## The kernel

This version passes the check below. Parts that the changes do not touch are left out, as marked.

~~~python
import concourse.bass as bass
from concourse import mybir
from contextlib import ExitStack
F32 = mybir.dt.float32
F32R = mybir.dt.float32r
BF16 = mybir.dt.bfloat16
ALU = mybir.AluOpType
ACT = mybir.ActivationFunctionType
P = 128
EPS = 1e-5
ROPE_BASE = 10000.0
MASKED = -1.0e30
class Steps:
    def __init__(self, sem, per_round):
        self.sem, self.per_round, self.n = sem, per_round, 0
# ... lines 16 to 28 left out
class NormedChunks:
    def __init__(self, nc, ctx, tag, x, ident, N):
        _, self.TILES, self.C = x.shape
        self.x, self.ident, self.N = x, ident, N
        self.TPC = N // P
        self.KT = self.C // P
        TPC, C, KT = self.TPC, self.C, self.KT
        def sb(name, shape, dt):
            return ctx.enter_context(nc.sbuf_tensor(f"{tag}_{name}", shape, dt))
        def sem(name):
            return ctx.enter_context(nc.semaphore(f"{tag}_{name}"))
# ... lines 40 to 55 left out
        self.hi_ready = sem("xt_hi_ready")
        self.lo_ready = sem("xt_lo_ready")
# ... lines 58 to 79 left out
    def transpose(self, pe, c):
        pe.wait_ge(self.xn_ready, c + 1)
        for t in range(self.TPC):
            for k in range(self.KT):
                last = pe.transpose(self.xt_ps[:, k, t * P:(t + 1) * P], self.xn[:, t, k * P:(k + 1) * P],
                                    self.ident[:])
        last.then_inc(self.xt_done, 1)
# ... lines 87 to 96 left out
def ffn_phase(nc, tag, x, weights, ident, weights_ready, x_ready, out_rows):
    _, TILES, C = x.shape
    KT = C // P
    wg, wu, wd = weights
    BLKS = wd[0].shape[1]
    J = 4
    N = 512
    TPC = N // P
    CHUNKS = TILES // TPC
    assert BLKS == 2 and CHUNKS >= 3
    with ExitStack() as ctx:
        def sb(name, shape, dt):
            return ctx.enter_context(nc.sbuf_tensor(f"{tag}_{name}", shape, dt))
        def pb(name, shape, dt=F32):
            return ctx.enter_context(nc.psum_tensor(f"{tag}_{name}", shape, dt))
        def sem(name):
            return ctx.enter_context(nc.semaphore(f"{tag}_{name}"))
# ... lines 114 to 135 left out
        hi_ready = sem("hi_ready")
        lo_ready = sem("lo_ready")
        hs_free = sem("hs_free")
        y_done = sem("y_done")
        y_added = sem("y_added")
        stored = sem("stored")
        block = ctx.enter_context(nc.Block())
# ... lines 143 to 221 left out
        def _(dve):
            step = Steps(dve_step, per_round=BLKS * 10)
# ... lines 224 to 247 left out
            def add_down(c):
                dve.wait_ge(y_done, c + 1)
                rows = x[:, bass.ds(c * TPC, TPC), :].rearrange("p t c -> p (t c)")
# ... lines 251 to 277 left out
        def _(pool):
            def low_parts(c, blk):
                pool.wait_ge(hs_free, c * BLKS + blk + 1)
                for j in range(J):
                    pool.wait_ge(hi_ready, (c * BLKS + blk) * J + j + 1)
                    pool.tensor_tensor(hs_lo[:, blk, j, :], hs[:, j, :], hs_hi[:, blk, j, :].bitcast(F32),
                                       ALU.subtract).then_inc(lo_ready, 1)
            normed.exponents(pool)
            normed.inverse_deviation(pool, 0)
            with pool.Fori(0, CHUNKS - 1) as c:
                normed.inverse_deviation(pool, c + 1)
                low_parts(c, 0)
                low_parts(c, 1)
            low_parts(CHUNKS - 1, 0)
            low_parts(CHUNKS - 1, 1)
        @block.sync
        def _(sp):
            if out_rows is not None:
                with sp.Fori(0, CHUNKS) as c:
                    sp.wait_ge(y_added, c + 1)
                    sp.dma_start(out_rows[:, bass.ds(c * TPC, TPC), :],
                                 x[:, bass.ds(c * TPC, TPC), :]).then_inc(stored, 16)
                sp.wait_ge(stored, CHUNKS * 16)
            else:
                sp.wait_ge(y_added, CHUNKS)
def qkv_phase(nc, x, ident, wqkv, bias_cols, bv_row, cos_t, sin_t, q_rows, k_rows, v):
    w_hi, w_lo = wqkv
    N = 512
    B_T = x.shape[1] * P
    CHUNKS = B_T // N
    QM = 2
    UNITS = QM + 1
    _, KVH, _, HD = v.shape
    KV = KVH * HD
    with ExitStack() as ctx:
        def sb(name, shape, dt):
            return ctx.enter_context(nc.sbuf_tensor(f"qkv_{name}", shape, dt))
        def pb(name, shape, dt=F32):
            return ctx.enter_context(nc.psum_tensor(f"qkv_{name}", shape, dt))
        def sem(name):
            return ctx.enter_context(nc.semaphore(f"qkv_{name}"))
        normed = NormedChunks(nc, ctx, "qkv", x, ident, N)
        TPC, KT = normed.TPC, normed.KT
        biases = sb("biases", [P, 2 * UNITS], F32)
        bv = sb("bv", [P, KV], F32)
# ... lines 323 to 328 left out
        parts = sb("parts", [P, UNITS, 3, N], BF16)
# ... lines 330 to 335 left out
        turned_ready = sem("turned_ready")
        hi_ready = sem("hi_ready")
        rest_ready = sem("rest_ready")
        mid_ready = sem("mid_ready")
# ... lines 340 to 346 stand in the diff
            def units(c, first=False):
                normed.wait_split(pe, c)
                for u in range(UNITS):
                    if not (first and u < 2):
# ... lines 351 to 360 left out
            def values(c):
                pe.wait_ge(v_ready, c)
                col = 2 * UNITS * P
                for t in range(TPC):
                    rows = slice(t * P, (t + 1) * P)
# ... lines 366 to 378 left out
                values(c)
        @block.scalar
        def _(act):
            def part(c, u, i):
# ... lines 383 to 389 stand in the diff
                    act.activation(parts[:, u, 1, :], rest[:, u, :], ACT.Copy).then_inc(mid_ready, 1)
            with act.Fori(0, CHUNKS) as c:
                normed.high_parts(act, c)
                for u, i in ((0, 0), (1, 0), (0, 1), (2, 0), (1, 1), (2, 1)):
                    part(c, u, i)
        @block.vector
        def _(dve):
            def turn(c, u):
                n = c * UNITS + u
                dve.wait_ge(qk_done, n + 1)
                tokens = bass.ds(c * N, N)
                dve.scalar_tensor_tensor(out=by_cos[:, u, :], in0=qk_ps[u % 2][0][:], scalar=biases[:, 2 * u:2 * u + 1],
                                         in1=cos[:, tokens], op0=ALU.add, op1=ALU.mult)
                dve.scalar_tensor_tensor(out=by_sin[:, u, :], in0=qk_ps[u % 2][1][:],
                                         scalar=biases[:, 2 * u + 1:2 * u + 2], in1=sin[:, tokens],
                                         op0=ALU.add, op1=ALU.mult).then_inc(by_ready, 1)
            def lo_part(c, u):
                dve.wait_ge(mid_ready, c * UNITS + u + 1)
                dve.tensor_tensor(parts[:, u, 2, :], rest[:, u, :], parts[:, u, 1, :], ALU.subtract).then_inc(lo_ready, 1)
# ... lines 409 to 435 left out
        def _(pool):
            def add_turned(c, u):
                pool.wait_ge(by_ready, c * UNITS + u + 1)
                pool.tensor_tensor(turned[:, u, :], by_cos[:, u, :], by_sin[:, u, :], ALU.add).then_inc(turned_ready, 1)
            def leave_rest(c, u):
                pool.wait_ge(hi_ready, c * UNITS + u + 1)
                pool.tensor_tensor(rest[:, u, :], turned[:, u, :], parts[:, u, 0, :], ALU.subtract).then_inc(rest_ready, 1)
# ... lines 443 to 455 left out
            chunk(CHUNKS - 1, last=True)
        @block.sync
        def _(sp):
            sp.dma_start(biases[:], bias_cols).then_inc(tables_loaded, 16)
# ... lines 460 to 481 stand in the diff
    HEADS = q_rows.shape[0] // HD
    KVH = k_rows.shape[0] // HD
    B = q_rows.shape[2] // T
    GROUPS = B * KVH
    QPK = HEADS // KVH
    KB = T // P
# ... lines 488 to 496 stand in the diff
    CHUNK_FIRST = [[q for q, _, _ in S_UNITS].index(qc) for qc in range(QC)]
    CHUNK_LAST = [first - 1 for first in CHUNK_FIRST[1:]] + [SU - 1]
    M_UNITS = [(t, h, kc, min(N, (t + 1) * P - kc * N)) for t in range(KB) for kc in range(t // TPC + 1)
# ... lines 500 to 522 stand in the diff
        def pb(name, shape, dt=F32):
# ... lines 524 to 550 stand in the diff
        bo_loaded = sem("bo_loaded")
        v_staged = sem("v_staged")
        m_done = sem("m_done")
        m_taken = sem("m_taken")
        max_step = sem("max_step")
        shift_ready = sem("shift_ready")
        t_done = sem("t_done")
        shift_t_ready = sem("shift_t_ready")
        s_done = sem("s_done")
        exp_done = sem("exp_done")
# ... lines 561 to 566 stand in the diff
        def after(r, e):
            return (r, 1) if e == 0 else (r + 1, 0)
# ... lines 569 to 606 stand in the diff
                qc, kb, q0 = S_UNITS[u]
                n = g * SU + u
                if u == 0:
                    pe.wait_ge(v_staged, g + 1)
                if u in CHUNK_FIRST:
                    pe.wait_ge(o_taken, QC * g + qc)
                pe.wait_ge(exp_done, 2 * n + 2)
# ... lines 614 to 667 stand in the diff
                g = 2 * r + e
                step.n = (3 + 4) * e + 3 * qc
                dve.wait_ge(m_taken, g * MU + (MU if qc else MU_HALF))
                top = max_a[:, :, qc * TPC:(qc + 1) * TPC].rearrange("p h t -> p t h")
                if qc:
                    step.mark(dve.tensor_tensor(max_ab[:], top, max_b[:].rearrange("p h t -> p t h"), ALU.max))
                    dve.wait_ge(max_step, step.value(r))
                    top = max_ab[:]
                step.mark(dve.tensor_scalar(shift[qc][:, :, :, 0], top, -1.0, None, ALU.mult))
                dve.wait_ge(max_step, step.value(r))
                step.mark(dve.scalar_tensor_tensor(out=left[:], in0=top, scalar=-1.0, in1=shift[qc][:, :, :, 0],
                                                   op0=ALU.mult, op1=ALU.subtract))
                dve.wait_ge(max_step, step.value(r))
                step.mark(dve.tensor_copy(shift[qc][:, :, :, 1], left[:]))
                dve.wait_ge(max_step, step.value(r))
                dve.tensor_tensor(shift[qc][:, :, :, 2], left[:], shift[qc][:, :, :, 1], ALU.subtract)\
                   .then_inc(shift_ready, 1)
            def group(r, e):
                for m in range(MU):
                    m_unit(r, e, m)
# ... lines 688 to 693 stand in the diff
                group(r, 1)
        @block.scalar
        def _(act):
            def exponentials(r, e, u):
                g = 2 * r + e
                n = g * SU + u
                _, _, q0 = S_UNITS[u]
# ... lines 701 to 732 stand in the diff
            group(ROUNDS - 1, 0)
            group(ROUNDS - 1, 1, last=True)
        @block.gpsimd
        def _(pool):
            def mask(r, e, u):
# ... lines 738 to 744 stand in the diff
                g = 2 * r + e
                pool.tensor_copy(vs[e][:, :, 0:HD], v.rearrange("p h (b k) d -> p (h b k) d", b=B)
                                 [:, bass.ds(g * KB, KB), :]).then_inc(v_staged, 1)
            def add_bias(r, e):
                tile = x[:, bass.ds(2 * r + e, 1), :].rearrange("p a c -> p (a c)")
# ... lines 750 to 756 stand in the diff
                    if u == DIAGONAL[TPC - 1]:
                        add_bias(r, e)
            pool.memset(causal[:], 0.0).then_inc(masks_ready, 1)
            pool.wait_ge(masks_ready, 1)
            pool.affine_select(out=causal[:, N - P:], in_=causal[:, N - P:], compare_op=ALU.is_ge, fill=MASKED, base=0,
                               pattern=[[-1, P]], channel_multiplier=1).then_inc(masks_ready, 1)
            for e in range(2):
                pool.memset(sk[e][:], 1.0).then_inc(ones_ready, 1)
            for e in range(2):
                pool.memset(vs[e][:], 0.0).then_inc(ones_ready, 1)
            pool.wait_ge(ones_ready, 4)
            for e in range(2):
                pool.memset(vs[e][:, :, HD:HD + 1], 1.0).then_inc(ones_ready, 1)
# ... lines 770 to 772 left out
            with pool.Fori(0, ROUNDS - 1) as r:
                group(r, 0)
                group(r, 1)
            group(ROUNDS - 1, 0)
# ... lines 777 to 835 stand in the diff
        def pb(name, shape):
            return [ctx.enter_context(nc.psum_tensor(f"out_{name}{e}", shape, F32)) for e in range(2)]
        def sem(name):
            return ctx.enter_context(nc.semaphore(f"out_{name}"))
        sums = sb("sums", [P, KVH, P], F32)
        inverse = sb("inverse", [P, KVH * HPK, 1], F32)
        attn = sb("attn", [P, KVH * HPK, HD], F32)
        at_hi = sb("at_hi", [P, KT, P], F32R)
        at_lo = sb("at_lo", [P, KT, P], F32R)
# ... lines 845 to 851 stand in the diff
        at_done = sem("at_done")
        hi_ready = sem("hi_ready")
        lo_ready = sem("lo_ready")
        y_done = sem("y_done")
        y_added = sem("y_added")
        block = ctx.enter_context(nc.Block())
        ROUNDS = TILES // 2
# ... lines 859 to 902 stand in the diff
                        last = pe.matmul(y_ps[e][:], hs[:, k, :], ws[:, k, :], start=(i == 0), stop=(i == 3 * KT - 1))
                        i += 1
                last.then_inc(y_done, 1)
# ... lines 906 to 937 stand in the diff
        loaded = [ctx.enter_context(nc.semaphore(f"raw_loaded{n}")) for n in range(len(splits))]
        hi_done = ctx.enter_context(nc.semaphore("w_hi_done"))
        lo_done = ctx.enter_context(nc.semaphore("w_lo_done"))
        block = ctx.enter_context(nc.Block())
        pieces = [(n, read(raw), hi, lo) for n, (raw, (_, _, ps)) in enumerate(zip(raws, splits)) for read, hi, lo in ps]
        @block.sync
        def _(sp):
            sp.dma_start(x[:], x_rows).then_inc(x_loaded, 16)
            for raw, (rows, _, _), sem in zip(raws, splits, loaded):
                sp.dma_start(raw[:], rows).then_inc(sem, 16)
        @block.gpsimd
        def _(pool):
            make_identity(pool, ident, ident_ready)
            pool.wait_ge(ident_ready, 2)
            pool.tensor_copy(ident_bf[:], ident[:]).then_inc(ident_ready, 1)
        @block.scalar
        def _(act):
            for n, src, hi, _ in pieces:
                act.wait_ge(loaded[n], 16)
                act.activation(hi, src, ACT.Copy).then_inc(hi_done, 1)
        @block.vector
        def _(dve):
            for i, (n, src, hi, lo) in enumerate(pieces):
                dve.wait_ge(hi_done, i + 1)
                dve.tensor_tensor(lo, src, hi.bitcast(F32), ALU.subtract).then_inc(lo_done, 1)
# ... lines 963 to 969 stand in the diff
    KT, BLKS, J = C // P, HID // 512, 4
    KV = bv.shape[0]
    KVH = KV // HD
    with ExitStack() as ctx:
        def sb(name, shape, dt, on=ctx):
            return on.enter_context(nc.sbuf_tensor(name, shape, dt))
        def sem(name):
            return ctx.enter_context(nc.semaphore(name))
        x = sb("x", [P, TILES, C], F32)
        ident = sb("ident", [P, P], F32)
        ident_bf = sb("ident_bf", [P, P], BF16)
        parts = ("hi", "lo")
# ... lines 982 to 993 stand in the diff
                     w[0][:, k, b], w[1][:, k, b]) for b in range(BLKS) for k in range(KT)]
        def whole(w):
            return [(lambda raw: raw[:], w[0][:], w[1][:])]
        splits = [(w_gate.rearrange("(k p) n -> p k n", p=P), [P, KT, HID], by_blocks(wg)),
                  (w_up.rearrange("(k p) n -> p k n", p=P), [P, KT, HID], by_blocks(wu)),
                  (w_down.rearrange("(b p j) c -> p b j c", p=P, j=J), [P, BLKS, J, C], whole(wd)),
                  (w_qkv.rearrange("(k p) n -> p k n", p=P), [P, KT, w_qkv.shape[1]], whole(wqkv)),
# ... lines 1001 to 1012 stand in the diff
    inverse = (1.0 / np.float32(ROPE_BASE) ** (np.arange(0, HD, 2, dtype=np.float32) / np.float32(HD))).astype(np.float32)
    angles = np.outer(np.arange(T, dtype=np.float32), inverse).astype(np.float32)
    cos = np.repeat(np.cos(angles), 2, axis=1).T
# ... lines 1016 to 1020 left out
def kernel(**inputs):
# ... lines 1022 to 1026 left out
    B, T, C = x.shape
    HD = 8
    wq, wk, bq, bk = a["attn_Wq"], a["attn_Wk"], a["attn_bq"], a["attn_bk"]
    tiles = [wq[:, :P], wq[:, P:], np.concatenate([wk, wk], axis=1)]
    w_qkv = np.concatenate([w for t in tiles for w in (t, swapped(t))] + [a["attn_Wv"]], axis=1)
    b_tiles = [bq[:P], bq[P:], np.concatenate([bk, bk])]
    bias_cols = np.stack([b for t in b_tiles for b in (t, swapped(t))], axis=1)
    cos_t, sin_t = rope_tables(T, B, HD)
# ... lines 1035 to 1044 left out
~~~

________________________

- ASSIGNED TASK
Please give an exact copy of the lines above, beginning with the line containing "low_parts(CHUNKS - 1, 1)" and running through the line containing "sp.dma_start(out_rows[:, bass.ds(c *", and of no other lines.

- ANSWER SECTION
            low_parts(CHUNKS - 1, 1)
        @block.sync
        def _(sp):
            if out_rows is not None:
                with sp.Fori(0, CHUNKS) as c:
                    sp.wait_ge(y_added, c + 1)
                    sp.dma_start(out_rows[:, bass.ds(c * TPC, TPC), :],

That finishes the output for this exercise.